YOUR GOAL: Scan the entries below and report only how many lines contain "version".

STUDY MATERIAL:
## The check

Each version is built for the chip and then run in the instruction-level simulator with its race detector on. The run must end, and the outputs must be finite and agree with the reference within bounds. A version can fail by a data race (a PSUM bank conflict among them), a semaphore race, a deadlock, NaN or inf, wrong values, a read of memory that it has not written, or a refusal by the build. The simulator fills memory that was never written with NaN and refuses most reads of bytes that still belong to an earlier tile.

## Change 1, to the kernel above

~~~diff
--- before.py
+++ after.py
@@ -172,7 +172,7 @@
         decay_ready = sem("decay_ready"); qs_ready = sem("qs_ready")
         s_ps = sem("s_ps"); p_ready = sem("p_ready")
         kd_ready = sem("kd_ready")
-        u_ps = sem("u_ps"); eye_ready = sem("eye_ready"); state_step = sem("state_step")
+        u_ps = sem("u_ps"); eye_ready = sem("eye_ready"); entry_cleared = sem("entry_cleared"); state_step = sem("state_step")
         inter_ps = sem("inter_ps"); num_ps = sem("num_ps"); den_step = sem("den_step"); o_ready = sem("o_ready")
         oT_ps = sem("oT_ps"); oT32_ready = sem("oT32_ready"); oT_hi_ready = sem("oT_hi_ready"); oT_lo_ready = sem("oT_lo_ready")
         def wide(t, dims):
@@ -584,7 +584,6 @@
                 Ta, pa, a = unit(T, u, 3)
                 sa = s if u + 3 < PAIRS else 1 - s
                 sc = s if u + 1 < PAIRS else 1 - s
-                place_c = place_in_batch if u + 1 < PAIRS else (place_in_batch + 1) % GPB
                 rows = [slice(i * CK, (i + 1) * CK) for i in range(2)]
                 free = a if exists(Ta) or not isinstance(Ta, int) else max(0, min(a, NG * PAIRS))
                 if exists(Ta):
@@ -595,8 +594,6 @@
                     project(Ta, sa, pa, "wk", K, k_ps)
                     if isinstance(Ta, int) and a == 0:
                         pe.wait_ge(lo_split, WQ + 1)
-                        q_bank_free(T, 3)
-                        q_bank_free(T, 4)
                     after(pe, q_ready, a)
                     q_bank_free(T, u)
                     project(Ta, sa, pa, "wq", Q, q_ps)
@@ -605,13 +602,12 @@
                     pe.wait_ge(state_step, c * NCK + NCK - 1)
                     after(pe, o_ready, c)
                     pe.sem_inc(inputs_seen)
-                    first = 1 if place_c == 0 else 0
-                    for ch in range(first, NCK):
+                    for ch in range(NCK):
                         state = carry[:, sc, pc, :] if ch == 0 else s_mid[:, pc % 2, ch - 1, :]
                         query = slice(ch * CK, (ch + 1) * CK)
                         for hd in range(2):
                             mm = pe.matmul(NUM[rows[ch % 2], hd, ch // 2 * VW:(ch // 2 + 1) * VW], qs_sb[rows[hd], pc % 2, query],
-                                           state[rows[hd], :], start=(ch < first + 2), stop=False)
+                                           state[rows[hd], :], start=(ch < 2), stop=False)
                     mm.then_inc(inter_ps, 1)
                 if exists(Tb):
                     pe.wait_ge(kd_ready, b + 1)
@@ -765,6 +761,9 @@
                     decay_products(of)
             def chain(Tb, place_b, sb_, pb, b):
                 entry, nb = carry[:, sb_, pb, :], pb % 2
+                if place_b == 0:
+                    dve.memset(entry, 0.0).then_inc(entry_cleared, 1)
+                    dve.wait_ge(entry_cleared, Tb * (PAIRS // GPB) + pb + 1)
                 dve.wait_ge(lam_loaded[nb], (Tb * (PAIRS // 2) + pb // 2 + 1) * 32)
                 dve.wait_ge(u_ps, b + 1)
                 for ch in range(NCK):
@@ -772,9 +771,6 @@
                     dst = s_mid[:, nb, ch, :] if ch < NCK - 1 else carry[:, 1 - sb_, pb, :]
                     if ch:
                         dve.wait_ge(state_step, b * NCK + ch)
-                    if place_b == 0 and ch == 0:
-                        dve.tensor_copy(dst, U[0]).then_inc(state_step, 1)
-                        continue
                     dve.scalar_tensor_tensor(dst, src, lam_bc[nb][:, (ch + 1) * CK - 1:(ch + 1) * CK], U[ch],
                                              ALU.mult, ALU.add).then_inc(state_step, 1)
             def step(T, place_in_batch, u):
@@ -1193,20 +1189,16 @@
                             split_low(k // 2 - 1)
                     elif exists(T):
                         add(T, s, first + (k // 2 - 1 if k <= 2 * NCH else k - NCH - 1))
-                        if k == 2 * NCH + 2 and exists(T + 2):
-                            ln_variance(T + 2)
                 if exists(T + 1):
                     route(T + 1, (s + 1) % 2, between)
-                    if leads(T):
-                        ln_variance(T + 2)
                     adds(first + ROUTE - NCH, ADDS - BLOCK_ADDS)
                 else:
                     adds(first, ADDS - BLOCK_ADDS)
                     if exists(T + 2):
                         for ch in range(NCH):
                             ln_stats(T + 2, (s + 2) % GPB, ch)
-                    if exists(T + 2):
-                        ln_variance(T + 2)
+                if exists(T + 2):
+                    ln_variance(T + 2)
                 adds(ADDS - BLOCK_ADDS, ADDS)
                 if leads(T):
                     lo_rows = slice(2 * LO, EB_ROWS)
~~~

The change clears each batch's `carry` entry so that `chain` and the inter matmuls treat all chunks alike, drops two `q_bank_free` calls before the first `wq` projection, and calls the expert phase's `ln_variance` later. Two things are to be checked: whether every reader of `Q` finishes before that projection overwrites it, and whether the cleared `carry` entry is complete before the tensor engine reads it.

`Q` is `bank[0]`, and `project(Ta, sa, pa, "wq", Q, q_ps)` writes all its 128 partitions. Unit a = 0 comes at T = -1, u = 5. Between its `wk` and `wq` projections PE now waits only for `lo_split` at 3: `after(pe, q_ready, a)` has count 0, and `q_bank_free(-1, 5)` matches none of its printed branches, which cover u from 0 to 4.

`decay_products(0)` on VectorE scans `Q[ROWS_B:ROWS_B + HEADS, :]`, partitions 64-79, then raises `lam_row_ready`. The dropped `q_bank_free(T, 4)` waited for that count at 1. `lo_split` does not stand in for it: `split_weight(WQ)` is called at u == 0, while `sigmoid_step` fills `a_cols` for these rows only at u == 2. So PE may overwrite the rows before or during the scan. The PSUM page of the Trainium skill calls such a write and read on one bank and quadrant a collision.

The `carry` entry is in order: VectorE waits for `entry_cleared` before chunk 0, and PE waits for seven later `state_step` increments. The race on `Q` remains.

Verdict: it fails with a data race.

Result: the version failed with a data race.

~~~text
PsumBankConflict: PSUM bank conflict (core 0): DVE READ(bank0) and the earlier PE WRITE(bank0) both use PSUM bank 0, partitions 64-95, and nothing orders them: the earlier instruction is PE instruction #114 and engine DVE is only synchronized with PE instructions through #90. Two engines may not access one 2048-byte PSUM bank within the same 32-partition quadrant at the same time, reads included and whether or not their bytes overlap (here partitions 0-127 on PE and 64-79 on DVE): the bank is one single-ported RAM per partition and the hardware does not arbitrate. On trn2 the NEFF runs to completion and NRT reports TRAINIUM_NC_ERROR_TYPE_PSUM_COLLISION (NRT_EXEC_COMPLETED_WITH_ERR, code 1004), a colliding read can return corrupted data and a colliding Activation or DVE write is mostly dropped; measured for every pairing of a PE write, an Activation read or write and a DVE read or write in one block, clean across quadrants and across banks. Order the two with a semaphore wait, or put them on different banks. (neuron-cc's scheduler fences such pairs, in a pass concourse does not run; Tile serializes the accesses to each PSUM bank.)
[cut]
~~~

OUTPUT FOR THIS EXERCISE: 2